Vector Norms and Scalar Multiplication

This page focuses on the concepts of vector norms and scalar multiplication, essential topics in Cours complet sur les vecteurs PDF.

The section begins by defining the norm of a vector as its length, introducing the notation ||u|| for the norm of vector u.

Definition: The norm of a vector is its length, denoted by ||u|| for a vector u.

An example is provided to illustrate the calculation of vector norms in a coordinate system.

Example: For a vector u = (3, 4), its norm is calculated as ||u|| = √(3² + 4²) = 5.

The concept of scalar multiplication of vectors is then introduced, explaining how multiplying a vector by a real number affects its magnitude and direction.

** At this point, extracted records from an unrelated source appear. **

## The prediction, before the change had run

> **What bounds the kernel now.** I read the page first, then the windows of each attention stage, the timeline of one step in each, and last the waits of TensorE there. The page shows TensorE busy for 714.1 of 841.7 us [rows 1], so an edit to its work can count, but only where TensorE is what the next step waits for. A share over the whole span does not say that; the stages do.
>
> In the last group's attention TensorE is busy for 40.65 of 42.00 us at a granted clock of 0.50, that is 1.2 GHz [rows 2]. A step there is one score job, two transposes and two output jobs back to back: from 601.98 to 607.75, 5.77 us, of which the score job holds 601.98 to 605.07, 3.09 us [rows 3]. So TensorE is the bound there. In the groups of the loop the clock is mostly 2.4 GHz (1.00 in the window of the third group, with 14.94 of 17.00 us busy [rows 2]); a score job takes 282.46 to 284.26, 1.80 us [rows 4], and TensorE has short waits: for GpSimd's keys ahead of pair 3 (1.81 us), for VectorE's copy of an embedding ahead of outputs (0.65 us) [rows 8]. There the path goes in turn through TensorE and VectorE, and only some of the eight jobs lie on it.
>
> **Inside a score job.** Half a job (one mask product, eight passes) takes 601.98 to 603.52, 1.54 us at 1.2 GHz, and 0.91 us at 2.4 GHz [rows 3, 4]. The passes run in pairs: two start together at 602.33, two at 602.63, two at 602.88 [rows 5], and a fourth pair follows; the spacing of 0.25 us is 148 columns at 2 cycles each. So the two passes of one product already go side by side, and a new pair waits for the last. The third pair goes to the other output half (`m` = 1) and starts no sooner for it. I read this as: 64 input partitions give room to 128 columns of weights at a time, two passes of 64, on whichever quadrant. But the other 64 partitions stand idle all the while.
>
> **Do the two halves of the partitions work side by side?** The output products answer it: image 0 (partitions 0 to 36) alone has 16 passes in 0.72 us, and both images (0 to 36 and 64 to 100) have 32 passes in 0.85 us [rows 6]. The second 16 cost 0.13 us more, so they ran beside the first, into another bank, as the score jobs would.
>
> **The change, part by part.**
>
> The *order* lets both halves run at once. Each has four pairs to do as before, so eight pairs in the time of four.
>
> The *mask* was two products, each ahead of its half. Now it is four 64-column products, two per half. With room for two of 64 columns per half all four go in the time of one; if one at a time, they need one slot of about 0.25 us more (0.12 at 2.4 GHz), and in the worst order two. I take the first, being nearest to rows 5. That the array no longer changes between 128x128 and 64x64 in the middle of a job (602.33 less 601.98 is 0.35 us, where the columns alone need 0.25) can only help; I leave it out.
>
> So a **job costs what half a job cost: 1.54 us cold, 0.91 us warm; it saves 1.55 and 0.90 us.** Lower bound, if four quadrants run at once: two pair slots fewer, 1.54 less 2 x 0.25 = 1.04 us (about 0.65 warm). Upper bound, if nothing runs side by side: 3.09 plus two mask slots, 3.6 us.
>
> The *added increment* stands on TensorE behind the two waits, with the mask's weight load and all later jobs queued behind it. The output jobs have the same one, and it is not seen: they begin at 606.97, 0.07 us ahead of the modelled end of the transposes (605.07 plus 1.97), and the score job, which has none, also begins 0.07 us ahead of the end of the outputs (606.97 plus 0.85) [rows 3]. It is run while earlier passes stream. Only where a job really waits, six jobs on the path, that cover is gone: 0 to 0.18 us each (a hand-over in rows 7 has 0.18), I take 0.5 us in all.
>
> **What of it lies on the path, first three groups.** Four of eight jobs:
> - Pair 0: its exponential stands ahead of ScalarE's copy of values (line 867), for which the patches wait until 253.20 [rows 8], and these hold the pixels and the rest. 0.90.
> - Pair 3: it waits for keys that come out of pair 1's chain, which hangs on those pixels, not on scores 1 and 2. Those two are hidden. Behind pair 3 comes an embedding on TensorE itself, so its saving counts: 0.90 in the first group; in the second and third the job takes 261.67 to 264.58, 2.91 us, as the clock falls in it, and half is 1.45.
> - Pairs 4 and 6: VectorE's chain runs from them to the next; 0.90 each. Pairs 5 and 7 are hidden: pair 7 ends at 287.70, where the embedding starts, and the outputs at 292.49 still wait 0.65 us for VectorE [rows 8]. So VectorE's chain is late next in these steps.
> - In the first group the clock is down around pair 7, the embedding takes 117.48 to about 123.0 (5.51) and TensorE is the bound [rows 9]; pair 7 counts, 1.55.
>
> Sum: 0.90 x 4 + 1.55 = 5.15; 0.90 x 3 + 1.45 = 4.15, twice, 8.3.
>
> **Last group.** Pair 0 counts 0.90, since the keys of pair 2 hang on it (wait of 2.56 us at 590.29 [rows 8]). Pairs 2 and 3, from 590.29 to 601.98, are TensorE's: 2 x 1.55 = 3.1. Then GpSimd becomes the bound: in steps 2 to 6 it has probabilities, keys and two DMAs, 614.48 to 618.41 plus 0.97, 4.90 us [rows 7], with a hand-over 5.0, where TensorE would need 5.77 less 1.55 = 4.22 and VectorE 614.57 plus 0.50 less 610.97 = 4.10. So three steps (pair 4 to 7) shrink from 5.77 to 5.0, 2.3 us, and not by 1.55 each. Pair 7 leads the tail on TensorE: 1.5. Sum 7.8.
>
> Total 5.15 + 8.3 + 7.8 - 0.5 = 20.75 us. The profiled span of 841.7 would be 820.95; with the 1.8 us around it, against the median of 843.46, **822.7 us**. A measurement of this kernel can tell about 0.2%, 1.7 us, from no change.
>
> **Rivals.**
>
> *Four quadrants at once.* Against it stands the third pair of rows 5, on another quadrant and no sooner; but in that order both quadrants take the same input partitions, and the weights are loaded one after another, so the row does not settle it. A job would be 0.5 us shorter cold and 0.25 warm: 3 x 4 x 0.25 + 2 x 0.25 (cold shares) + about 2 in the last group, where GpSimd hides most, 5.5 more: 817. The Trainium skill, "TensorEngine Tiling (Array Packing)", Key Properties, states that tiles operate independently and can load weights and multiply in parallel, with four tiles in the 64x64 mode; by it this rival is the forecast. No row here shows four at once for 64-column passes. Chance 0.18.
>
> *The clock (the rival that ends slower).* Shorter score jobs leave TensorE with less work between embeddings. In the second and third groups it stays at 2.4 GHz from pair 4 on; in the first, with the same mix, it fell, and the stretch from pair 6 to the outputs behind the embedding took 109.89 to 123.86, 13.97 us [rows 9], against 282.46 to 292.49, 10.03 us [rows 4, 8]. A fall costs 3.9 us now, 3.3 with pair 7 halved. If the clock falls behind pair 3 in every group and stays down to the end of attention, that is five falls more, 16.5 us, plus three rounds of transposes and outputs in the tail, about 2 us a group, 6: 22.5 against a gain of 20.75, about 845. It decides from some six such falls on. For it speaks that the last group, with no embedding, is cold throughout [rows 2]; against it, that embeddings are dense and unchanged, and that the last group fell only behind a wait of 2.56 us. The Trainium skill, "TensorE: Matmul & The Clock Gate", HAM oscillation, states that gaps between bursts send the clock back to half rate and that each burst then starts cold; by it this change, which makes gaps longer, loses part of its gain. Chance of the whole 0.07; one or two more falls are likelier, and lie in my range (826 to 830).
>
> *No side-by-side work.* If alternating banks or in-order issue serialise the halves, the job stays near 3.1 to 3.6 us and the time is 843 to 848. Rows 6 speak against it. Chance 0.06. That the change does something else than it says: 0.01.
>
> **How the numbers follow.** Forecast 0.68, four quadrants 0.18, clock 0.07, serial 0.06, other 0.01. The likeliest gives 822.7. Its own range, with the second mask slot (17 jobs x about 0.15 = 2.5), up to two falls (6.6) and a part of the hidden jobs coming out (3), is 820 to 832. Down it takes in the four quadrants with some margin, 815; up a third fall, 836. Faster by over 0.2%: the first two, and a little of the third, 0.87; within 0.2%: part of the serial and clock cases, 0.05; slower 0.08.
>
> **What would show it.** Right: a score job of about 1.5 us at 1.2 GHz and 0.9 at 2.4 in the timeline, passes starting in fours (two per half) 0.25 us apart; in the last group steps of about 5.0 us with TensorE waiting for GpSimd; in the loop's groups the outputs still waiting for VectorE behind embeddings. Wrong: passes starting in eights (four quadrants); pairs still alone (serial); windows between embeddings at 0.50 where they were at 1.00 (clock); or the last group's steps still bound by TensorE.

Highlight: The product of a vector u by a real number k is denoted as ku and results in a vector with the same or opposite direction as u, depending on whether k is positive or negative.

The properties of scalar multiplication are explored, including its effect on vector direction and magnitude.

Vocabulary: Collinear vectors are vectors that have the same or opposite directions.

The page concludes with an important theorem relating scalar multiplication to the midpoint of a line segment.

Quote: "The point K is the midpoint of [AB] if and only if AK = 1/2 AB."

This section provides a solid foundation for understanding vector operations and their geometric interpretations, crucial for mastering Vecteurs maths seconde exercices and Formules vecteurs Seconde.